Popsicle Stick Crafts

Chinese Rainbow Bridge

Popsicle Bridge

Last year (2008) I watched a NOVA documentary on PBS about an ancient Chinese bridge called the Rainbow Bridge. Half way through watching a funny thing happened, a random thought (more of a question) came to mind...could a scale model Rainbow Bridge be built using popsicle stick crafts by applying the same principles used by the Chinese? The short answer was yes based on Professor Tang Huan Cheng's research.

The documentary centered around Professor Tang Huan Cheng, who is an expert in Chinese bridges, and his life-long fascination with the Rainbow Bridge because of the materials and techniques used in assembling the bridge. The problem was the only existence and reference of the bridge was in a 900 year old painting. However, the preserved painting revealed the intricate assembly of the bottom of the bridge and provided insightful clues into how the bridge was actually put together. The level of structural engineering, given the time period, is a magnificent feat of human ingenuity and what has sparked my interest in the Rainbow Bridge.

The involvement of Bashar Altabba, a structural engineer who teaches at MIT, and Marcus Brandt, a timber framer from Pennsylvania in assisting Tang Huan Cheng uncover the secrets of how the Chinese must have assembled the bridge centuries ago offered their expertise and prospective in a highly specialized field. The progression of heated debate and discussions between Tang Huan Cheng, Bashar Altabba and Marcus Brandt was fascinating as conflicting theories come to light from all sides. As proof of concepts were put to the test and the actual assembly of a Rainbow Bridge in the town of Jinze, China was erected it was a grand sight to behold. The method of using interlocking wooden beams, depicted in the 900 year old painting, to create an arc was an awe inspiring sight because it was both beautiful and functional.

Professor Cheng described it best by saying:

"Bridges have always helped bring people together. You can see it today. People from both sides of the river are now more closely connected. But the rainbow arch is also a bridge across time, from the present to the past."

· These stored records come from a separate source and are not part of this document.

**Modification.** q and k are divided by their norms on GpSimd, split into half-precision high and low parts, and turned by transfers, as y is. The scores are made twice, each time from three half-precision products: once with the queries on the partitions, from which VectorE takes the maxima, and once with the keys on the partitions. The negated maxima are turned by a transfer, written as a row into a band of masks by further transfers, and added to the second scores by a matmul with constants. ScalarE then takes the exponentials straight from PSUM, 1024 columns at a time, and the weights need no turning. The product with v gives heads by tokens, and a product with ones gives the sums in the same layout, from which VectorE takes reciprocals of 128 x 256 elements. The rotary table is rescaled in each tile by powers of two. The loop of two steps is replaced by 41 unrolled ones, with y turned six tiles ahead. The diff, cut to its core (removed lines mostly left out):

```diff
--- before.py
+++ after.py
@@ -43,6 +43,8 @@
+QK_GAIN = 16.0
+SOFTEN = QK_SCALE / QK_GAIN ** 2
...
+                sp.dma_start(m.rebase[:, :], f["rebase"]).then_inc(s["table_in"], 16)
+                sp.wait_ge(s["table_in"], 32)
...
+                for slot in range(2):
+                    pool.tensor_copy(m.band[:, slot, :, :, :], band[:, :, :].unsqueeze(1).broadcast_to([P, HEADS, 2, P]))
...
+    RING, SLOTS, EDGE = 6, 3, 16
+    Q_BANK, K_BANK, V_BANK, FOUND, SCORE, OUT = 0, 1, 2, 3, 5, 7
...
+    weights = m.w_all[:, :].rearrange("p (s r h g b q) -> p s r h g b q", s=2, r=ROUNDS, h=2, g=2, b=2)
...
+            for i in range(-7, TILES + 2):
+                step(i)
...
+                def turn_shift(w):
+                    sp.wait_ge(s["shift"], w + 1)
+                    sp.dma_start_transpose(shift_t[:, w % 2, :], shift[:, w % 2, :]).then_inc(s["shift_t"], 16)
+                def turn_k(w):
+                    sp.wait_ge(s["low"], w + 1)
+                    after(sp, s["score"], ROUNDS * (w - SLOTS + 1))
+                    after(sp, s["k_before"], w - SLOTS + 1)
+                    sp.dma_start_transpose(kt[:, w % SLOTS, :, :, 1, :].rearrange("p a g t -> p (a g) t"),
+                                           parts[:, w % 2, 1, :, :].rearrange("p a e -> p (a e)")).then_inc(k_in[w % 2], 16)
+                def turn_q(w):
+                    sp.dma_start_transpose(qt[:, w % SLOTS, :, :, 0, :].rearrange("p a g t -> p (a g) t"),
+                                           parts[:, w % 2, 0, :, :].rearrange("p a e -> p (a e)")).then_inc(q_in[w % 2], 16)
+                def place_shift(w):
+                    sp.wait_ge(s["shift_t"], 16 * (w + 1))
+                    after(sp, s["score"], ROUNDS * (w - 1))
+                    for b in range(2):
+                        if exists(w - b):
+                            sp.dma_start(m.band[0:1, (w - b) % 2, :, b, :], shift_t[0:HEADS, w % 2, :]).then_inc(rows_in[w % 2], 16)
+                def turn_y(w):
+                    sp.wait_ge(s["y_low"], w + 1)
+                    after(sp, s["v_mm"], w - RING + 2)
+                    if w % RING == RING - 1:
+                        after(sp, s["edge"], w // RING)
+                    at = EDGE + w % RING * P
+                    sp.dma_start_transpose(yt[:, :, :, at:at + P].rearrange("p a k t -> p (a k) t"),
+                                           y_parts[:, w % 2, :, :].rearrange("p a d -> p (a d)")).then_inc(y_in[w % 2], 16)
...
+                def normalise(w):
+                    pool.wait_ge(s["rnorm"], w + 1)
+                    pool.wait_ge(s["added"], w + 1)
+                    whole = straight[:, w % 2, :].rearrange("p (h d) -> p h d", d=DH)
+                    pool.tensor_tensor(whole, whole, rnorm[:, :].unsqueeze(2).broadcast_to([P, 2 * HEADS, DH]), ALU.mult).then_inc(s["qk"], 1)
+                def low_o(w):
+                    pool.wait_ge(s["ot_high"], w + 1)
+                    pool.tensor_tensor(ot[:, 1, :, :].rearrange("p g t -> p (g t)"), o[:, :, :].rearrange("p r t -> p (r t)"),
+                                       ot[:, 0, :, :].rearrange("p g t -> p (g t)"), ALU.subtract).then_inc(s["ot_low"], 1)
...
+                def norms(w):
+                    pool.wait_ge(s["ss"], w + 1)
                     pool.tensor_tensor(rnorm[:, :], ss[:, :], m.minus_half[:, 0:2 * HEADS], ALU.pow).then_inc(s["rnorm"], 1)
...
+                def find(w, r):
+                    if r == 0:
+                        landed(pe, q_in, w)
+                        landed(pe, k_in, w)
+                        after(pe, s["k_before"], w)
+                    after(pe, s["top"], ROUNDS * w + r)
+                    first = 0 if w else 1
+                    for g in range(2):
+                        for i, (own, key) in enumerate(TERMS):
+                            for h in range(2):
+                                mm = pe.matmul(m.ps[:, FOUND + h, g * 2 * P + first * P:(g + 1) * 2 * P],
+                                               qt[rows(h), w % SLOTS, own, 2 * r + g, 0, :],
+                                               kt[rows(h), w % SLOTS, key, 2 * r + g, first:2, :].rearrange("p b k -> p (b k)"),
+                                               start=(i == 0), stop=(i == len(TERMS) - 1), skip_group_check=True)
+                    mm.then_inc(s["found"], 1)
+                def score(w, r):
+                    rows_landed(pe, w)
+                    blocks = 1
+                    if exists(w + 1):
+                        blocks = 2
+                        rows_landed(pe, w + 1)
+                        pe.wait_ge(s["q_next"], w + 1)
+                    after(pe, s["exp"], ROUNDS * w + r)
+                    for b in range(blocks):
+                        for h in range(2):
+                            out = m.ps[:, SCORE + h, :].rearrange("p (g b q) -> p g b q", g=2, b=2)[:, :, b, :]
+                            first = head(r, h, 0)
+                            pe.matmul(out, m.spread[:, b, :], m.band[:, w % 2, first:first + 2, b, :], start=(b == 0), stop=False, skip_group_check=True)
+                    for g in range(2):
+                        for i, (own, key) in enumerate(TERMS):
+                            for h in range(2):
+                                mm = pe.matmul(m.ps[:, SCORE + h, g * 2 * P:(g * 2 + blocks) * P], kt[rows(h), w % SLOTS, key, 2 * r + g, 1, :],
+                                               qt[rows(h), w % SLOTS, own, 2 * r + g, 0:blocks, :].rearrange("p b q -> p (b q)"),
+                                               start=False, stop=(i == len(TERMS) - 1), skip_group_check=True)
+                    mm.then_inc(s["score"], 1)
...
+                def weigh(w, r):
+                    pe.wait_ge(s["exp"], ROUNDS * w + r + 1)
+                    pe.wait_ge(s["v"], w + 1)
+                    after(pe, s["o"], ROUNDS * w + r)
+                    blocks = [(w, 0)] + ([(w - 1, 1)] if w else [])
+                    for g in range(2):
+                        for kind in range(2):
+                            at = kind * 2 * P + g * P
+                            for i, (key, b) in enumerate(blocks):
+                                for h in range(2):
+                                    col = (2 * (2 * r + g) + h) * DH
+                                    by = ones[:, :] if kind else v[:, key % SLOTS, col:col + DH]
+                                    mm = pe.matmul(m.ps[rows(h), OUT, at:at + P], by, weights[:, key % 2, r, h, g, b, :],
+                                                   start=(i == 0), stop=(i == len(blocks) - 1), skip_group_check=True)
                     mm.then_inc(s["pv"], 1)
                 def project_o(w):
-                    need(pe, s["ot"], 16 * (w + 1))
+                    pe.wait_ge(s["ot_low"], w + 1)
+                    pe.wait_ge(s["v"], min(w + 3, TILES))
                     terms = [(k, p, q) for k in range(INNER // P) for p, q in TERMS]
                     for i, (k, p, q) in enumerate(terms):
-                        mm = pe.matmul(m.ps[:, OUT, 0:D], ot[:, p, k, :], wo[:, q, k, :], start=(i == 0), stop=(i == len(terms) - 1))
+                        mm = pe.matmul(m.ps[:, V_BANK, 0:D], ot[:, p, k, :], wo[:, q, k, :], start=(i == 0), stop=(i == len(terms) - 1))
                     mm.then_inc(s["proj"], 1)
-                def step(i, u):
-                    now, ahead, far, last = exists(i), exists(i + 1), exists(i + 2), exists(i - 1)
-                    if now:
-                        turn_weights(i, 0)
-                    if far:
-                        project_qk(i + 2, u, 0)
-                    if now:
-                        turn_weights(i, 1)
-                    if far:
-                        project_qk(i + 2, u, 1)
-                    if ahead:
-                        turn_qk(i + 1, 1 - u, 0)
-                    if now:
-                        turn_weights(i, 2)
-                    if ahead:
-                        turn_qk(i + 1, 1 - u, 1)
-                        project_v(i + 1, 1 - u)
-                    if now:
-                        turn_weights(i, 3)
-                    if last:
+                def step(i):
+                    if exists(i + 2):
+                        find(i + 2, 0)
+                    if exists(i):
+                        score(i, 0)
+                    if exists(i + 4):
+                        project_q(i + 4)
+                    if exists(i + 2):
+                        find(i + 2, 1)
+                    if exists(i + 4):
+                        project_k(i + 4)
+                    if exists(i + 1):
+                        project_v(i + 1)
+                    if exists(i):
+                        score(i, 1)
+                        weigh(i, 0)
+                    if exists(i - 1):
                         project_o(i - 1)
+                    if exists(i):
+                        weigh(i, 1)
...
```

The highlight of the documentary was the completion of the bridge and a grand demonstration of its structural strength by having a water buffalo on each side of the bridge walk to the center at the same time with a combined weight of 4 tons. The bridge passed the stress test in front of all to see and the town celebrated with their connecting neighbors.

The Chinese Rainbow Bridge has inspired me to construct a bridge of my own using a similar interlocking principle as the foundation. The challenge I imposed was constructing the bridge entirely out of popsicle sticks with no tape, glue or string - only the tension of the popsicle sticks holding everything together.

500 popsicle sticks were used in constructing my Chinese Rainbow Bridge. Photos and video coming soon.

This posicle stick formation is the foundation of the rainbow bridge. As you can see, they are all held together using only tension..

Building upon the foundation to construct the bridge, additional popsicle sticks are weaved in to make a platform .

Once the above process is completed, they are put together like the picture shown above with one of the verticle center popsicle sticks removed so that both sides are interlocked together.